Bilgi edinmede veri seçimi, yorumu ve saklanması önemlidir. Seçimde, yorumda ve saklamada bireyin gereksinimi, tutumu, inançları, değer ölçüleri, hedefleri, yetenekleri, kullanım olasılığı, deneyimleri ve alışkanlıkları önemli etkenler olarak öne çıkar. Usluata’nın Ruben’den aktardığına göre, bireylerarası iletişim şu şekilde gerçekleşir.

Grup, ortak birtakım özellikleri paylaşan, birbiriyle etkileşim içinde olan, ortak bir amacı paylaşan insanlardan oluşan bir topluluk olarak tanımlanabilir. Grup yüksek oranda bir bağlılığı gerektirir ve grup üyelerinin paylaştığı özellikler ortak ilgi alanları, değerleri, ortak etnik/dil geçmişi ve akrabalık bağları olabilir.

Bir topluluğa grup diyebilmek için, yan yana veya bir arada bulunmaları yeterli değildir. Grupların oluşması ve varlığını sürdürebilmesi için mutlaka üyeleri arasında bir iletişim ve etkileşimin bulunması gerekir. Diğer yandan "grup" diye adlandırılan sosyal varlıklar; genel bir deyişle insanların "iletişim davranışı"nı etkilemektedir. İletişim yoksa, grup yoktur, sadece bir yığın veya kalabalık vardır.

Gruplarda iletişim, “bir grup olarak hareket etme özelliği kazanmış kişiler” arasında gerçekleşmektedir. Grubun ortak özellikleri, grup iletişiminin yoğunluğunu, içeriğini ve akışını büyük ölçüde belirlemektedir. Grup iletişimi de kişilerarası iletişimde olduğu gibi, aynı mekânı paylaşma ve yüz yüze gerçekleşme özelliklerini taşır. Gruplar iletişimlerini yüz yüze kurabilecekleri gibi, iletişim teknolojileri aracılığıyla da kurabilirler. Telekonferans teknikleriyle gerçekleştirilen iletişim, grup içi ve gruplar arası iletişimin bir aracı kullanılarak gerçekleştirilmesine güzel iyi bir örnektir.

Grup iletişimi, grup içi ilişkileri düzenleyen, grubu koordine eden ve grup normlarını belirleyip yayan bir iletişim türüdür. Bu sayede bireyler arasında koordinasyon sağlanmakta, otorite ve normlar tanımlanmakta, çevreyle veri alışverişi gerçekleştirilmektedir. Grup iletişimini etkileyen en önemli faktör grubun özellikleridir. Grubun özelliklerine göre kendine has iletişim yapısı oluşur ve grup üyeleri içinde yer aldıkları bu yapıya ters düşmemek için zorunluluğu olan veya olmayan iletişim kurallarına ve biçimine uymaya özen gösterirler.

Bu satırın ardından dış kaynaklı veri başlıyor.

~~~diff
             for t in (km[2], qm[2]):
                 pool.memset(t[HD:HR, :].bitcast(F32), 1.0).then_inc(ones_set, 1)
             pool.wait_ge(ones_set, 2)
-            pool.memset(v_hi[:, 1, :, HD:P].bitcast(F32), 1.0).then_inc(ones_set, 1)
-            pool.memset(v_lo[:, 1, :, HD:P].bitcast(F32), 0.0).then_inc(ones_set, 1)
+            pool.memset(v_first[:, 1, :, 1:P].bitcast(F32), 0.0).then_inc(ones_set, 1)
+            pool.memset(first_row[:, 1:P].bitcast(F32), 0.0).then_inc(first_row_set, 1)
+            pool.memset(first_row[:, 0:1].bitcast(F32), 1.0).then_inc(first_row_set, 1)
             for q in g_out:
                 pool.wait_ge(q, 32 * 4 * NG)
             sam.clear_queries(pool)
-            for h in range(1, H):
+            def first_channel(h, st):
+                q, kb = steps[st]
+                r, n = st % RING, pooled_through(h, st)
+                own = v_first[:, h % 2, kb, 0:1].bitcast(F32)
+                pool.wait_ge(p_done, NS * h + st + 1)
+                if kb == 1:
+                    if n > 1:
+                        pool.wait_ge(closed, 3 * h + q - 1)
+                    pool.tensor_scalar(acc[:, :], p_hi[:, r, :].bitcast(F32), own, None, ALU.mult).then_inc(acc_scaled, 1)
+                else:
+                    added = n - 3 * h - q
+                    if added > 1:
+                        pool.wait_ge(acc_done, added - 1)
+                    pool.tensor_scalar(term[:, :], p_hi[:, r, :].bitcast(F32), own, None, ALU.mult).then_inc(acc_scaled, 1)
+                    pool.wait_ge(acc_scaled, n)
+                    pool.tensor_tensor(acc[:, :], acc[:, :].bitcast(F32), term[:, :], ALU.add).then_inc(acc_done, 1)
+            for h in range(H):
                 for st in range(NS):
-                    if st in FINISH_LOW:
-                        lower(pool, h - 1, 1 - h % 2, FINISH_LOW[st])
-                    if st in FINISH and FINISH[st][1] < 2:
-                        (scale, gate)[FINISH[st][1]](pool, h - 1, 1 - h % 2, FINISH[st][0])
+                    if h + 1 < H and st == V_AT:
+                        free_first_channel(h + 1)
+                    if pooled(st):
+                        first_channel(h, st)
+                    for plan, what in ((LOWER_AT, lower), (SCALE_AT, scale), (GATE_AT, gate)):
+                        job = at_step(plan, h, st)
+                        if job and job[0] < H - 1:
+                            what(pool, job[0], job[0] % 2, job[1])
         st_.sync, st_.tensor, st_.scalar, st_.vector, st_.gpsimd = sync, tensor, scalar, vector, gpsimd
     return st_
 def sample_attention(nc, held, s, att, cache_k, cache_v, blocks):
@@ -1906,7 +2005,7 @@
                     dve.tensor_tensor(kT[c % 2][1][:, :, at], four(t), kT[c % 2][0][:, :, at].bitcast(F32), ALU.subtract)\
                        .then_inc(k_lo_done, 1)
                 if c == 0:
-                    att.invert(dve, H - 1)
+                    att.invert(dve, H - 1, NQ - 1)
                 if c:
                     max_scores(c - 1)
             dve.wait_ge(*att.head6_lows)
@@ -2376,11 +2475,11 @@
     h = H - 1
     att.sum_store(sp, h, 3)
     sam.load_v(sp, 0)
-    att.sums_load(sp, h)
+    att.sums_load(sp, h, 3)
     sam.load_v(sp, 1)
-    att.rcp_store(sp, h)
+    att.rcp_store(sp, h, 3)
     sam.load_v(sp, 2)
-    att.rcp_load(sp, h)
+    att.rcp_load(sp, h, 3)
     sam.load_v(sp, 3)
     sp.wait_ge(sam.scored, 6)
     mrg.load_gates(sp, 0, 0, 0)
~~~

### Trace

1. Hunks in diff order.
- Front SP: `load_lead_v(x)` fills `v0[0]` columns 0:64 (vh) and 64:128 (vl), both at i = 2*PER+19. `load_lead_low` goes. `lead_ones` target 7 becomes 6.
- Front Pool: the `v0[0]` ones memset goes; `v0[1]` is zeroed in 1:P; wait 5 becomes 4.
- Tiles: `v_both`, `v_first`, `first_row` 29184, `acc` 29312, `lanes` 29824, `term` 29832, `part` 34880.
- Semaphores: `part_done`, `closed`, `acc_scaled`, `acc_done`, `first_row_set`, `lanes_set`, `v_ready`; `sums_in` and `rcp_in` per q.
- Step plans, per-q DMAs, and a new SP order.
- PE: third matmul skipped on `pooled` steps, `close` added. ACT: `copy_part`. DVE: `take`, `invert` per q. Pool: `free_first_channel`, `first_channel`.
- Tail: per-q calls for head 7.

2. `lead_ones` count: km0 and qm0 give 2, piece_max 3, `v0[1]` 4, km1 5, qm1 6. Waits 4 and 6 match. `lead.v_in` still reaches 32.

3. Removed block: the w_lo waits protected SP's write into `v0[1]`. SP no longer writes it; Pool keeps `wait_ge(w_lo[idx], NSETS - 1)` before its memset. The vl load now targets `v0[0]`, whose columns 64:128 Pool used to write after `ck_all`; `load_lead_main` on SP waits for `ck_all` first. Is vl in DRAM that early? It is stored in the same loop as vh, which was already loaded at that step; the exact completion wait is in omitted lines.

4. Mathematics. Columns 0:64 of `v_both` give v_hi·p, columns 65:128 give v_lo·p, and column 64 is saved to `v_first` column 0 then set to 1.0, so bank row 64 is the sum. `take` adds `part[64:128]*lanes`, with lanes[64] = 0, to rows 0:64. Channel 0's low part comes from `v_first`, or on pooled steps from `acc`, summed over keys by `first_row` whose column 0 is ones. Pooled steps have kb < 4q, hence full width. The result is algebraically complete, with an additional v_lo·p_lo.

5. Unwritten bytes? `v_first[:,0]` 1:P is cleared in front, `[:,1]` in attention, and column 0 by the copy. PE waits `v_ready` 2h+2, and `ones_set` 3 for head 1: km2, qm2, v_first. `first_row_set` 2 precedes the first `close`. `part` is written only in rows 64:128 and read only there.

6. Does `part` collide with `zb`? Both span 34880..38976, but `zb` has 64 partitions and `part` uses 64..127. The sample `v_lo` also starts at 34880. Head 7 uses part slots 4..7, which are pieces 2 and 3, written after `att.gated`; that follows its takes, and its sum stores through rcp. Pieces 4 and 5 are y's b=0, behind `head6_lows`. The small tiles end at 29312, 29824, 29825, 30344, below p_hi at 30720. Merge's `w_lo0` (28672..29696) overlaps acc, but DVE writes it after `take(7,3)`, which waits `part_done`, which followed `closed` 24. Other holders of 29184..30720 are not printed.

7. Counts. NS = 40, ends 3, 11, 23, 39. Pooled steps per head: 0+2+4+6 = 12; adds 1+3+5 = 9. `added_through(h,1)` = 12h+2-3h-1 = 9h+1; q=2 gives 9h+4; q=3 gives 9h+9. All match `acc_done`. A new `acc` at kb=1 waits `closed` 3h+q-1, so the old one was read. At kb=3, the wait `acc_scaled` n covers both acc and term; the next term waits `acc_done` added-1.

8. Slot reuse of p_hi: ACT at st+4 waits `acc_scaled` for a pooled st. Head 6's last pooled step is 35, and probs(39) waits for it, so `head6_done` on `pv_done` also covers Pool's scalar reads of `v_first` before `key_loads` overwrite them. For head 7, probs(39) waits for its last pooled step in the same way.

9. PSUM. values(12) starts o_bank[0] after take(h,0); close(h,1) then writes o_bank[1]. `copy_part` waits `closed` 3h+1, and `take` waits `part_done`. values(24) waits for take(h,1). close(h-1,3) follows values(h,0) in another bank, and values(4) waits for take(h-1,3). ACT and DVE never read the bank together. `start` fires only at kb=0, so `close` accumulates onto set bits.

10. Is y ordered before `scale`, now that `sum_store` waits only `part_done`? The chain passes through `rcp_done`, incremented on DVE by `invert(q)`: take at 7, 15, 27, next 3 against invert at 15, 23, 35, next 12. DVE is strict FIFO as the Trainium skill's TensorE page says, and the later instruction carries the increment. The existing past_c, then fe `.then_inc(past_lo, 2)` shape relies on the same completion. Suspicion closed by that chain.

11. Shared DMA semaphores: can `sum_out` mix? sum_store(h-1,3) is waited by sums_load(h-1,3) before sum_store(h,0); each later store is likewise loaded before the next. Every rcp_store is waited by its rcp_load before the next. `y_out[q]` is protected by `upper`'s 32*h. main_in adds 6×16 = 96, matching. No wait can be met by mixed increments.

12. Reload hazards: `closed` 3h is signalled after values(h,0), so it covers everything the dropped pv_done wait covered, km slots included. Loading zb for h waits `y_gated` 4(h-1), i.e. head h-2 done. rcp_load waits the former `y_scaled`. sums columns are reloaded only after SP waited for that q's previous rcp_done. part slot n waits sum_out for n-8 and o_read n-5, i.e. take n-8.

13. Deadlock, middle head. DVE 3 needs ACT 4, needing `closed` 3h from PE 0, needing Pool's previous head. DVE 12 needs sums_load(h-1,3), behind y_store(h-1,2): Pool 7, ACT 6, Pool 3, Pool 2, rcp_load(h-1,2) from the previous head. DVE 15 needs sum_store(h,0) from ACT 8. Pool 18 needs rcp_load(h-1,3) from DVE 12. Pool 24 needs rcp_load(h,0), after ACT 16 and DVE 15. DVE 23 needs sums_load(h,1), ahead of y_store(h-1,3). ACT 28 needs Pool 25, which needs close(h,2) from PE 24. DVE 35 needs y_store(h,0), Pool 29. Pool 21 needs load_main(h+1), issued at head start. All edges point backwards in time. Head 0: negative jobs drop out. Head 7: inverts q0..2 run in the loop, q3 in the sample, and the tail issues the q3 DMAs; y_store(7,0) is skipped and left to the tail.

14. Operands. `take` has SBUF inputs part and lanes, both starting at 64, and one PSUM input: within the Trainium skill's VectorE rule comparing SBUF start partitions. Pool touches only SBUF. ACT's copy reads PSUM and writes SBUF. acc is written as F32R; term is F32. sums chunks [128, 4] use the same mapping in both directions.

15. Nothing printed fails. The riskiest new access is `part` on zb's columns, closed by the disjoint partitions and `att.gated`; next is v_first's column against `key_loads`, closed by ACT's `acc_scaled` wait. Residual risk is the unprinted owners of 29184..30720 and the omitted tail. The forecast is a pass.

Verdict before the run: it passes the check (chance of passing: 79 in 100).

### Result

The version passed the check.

İletimin gerçekleşme biçimi ve insani ilişkiler bakımından grupları, birincil ve ikincil gruplar olmak üzere iki kategoride değerlendirebiliriz. Birincil grup belli, tek veya birkaç amacı gerçekleştirmeye yönelik olmayıp; onun yerine bireylerin toplam yaşamıyla ilgili olarak destek ve anlayış temeli üzerine kurulmuştur. Bu nedenle aile ve arkadaş çevresi gibi birincil gruplarda ilişkiler kişisel ve senli benli (enformel) gerçekleşir.

Günlük yaşamda insanlar aynı zamanda ikincil gruplarda yer alırlar. İkincil gruplar geçicidir; amaçları değişir; yapıları ve rolleri gevşekçe tanımlanmıştır; birincil amaçları belli bir görevi tamamlamak değildir; paylaşılan eylem veya bağdan geçerek ortak tatmine ulaşmaktır. İkincil gruplarda sayı genellikle daha fazladır; ilişki kişisel, yakın ilişki değil, resmi sizli bizli (kurumsal, formel bir yapıda) ilişkilerdir.